Complexo IV – citocromo c oxidase
O último dos elementos da cadeia respiratória que bombeiam prótons para
o espaço intermembranar. A citocromo C oxidase recebe um elétron de cada
uma das moléculas de citocromo C e transfere-as para o oxigênio, convertendo
este em duas moléculas de água. Nesse processo, acontece a translocação de
quatro prótons, que atuam na composição do potencial quimiosmótico, o qual
é usado pela ATP sintase para a formação de ATP. A necessidade do oxigênio
como aceptor final de elétrons para a cadeia respiratória é o que torna essa
reação aeróbia (ver Figura 11) (PINTO, 2017).

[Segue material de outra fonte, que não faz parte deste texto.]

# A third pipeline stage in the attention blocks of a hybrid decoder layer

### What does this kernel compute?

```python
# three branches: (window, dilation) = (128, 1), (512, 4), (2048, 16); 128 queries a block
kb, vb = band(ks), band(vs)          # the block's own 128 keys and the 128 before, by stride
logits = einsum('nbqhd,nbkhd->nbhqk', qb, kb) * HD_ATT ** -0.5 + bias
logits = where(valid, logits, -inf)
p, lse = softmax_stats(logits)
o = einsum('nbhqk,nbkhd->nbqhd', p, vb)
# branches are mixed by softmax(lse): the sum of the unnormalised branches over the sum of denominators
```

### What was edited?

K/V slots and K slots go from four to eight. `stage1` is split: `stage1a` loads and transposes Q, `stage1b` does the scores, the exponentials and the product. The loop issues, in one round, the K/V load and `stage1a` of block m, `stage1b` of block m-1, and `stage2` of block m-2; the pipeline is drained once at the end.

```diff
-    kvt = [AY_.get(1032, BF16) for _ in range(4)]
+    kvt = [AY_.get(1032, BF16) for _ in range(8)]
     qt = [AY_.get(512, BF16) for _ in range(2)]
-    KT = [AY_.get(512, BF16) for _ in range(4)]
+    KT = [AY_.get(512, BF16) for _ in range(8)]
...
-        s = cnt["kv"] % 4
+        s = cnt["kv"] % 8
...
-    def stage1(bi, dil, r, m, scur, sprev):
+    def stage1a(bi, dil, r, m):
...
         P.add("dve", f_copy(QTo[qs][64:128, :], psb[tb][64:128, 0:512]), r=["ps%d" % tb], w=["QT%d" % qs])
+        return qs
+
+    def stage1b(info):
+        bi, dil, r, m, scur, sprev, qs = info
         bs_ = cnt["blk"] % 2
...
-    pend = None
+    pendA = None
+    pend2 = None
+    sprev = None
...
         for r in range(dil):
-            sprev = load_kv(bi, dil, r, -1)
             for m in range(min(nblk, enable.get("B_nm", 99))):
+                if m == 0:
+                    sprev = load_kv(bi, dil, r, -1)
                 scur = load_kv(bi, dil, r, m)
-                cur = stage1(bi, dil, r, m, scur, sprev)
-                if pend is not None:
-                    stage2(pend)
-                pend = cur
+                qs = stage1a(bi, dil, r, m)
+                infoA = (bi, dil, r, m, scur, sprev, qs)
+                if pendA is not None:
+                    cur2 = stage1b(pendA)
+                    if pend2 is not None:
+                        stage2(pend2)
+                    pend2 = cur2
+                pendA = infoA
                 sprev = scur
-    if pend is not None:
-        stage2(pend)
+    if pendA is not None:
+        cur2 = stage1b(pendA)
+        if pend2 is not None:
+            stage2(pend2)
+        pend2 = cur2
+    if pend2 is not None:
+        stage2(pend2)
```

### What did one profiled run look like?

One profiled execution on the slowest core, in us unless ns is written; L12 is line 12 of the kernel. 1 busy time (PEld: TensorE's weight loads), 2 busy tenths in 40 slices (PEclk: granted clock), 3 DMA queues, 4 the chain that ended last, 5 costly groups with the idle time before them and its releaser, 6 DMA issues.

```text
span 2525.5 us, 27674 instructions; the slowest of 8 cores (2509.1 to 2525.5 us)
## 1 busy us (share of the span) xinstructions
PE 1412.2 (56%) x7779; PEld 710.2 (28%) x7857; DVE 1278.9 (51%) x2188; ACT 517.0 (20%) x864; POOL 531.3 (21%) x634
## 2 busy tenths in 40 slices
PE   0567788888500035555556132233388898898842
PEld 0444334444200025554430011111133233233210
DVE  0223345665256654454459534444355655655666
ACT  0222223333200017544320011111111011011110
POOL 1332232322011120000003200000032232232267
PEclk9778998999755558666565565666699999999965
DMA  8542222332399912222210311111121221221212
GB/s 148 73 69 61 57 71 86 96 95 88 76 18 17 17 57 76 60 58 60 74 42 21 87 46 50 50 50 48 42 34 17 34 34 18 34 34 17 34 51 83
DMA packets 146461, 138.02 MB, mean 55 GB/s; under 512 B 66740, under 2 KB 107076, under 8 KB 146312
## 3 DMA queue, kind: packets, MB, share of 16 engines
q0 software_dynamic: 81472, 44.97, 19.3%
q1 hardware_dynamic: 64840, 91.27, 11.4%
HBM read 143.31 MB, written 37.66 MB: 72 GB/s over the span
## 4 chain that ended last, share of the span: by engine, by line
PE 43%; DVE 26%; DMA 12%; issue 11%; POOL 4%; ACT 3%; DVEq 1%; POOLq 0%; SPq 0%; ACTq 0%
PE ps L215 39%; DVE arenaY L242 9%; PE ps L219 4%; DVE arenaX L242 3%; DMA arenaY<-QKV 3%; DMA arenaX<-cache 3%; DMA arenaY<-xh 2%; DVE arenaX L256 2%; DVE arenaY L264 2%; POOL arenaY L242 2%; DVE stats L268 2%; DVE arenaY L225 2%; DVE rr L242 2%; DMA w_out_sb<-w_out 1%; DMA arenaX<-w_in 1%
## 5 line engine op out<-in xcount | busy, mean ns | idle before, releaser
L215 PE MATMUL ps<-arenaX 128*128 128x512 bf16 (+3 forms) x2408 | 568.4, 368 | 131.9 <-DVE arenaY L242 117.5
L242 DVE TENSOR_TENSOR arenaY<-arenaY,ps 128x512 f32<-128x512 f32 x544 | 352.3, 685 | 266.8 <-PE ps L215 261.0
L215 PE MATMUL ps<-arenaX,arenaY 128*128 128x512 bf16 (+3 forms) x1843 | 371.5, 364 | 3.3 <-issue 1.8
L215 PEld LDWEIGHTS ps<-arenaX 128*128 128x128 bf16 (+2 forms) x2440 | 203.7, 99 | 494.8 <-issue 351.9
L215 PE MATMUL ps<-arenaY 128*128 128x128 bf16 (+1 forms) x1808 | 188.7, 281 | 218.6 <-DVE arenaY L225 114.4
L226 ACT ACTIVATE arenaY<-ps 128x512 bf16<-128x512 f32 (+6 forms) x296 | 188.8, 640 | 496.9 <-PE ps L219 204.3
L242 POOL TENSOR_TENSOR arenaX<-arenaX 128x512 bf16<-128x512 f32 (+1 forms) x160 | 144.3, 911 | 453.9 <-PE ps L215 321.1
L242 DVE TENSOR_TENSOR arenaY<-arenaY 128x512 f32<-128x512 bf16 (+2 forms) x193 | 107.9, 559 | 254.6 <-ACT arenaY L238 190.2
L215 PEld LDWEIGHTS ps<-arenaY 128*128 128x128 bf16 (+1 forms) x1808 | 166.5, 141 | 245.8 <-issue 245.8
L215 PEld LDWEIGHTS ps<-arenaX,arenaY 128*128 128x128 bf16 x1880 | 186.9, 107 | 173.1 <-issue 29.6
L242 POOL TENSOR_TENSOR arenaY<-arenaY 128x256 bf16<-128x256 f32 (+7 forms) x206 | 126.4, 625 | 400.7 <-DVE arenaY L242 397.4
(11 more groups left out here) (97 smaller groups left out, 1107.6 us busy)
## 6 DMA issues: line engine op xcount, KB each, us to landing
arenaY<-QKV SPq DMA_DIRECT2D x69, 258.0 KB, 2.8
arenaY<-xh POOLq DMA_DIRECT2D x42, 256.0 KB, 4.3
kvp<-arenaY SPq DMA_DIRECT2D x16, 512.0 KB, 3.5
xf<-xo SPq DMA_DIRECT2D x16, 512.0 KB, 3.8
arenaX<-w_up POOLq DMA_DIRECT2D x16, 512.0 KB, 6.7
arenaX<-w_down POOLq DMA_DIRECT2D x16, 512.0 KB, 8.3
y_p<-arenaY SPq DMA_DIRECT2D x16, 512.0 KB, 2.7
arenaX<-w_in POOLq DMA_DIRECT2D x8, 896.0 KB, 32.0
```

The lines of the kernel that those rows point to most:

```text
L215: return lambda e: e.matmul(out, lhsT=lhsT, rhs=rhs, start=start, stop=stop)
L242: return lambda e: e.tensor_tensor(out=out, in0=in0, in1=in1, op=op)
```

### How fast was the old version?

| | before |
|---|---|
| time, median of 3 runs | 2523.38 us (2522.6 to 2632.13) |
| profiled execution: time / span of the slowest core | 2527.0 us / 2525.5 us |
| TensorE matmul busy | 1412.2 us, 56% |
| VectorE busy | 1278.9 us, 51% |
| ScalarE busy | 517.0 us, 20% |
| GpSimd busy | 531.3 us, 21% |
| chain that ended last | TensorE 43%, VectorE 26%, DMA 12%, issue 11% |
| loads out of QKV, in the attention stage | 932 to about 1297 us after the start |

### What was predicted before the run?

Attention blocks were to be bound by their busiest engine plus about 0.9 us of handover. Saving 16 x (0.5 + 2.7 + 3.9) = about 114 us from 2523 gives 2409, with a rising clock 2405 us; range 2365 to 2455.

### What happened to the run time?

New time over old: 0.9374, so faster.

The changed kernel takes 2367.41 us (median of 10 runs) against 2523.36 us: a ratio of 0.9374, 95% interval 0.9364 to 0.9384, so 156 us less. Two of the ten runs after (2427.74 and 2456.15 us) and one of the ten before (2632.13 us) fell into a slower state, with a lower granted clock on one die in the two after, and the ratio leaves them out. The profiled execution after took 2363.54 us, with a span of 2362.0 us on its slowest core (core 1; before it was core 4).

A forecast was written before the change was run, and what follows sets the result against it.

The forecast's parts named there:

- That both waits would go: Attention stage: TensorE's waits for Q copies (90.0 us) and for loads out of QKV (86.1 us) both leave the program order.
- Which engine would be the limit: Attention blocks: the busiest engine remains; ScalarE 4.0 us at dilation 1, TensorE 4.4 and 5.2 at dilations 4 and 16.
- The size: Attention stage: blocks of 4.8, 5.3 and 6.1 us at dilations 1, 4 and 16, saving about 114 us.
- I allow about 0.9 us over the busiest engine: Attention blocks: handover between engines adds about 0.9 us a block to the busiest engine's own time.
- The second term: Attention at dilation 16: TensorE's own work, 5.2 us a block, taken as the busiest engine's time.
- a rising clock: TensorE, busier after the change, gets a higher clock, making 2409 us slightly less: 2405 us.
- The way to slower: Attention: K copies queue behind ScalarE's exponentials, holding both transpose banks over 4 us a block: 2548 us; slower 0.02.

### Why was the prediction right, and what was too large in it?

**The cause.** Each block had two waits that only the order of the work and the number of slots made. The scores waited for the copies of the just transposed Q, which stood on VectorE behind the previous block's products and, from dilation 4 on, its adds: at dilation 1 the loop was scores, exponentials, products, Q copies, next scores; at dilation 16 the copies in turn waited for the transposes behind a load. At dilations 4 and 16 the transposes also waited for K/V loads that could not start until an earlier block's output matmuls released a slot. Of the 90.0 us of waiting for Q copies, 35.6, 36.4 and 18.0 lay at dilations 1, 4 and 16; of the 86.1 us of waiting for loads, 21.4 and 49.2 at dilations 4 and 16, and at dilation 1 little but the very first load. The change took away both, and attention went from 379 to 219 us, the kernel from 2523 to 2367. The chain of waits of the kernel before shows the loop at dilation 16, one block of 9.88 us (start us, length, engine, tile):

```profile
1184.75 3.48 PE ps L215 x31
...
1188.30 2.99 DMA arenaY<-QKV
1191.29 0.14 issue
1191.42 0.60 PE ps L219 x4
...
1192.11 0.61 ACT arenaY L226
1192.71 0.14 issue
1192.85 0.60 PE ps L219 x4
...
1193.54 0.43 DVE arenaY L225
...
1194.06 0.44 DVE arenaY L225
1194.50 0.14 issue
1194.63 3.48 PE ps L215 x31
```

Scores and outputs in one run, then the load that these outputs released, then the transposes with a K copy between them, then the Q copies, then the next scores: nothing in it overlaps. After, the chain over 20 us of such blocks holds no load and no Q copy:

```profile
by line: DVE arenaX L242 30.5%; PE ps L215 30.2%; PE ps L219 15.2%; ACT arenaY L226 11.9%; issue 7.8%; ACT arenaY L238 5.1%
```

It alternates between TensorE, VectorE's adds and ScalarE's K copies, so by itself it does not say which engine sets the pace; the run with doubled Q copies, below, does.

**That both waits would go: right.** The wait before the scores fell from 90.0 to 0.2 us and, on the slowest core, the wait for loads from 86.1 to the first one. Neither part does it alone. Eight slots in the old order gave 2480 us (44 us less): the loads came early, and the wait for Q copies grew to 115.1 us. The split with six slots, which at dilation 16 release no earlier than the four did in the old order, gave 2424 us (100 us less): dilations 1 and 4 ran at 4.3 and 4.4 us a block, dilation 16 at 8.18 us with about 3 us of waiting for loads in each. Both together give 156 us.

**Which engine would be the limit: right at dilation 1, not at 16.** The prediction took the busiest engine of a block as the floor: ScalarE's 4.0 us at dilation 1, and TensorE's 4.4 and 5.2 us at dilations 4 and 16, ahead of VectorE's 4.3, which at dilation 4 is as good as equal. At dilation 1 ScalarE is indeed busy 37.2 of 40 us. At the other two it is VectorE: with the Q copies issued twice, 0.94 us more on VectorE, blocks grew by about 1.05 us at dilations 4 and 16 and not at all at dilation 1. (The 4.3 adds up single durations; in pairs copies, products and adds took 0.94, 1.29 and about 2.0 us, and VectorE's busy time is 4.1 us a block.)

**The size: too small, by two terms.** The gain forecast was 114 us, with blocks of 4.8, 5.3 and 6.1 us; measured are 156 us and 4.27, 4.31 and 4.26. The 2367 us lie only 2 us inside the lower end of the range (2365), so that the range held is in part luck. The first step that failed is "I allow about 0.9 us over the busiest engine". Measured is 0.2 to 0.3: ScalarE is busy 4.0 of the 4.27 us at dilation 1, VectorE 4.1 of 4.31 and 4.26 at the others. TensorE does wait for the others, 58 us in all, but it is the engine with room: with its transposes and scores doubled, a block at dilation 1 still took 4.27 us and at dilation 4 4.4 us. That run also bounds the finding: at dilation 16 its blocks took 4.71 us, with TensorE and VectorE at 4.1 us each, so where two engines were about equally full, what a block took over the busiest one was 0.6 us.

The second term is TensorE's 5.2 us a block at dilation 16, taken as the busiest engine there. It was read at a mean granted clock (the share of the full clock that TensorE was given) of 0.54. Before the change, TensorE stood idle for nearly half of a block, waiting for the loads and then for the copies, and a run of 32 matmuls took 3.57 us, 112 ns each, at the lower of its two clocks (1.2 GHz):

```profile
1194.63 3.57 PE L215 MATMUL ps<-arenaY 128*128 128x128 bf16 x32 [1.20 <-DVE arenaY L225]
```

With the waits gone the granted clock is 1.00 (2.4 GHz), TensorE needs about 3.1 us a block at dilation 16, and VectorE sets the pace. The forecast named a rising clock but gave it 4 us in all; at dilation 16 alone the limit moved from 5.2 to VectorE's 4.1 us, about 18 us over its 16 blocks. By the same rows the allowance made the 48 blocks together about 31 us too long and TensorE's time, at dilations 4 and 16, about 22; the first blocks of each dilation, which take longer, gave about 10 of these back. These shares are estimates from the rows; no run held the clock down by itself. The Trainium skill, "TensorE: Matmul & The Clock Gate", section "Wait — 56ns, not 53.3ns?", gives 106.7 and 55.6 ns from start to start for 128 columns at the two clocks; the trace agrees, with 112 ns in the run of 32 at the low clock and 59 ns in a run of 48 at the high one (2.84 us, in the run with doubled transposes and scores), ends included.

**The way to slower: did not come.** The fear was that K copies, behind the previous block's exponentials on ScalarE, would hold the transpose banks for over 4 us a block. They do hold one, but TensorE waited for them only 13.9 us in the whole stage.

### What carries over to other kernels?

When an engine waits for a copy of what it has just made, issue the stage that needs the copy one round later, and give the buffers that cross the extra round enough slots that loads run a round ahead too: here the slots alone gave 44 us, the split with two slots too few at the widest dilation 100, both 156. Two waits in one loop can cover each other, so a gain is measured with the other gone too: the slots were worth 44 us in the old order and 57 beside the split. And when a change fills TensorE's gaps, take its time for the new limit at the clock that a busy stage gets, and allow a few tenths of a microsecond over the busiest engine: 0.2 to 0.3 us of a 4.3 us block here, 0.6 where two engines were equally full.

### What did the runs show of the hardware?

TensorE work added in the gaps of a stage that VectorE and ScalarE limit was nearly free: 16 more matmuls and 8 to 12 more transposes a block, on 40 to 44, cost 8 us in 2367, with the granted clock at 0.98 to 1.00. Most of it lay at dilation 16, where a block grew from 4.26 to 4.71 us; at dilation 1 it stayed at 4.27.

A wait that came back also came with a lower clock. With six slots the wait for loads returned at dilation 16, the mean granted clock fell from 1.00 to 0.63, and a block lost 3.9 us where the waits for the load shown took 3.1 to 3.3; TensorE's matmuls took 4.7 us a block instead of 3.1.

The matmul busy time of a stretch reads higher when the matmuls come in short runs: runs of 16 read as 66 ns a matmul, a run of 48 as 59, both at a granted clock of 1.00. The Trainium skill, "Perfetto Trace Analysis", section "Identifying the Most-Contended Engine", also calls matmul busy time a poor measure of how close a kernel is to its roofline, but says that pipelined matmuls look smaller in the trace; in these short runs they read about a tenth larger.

Figura 17: Panorama do fluxo de elétrons pelos quatro complexos da cadeia respiratória
Fonte: Voet e Voet (2013, p. 855).
22
Saiba mais
Para uma abordagem completa sobre a respiração celular, veja o
link: [Link]
A Fosforilação Oxidativa
As transferências de elétrons de um componente da cadeia de transporte de elétrons
para o seguinte constituem reações de oxidação-redução termodinamicamente
favoráveis. A síntese de ATP ou fosforilação oxidativa (de “fosforilação de ADP à
custa da oxidação de coenzimas”), que é endergônica, é acoplada a essas reações de
oxidação-redução (MARZZOCO; TORRES, 2018). O propósito da cadeia respiratória
é acumular prótons no espaço intermembranar, obtidos por meio do transporte de
elétrons pelos complexos que compõem a cadeia respiratória. Os prótons acumulados
formam a força próton motriz. O ATP é sintetizado quando esses prótons fluem do
espaço intermembranar de volta para a matriz mitocondrial por meio de um poro na
ATP sintase – um grande complexo proteico ancorado na membrana mitocondrial
interna. Desse modo, o gradiente de prótons formado no espaço intermembranar
acopla o transporte de elétrons à síntese de ATP. A concentração protônica no
espaço intermembranar pode ser separada em dois componentes: um químico e
outro elétrico. O componente químico pode ser entendido como um gradiente de
pH, enquanto o componente elétrico, como um gradiente de cargas elétricas (cargas
positivas) presentes no hidrogênio (H+), criando uma assimetria de cargas elétricas
na matriz mitocondrial e no espaço intermembranar (PINTO, 2017).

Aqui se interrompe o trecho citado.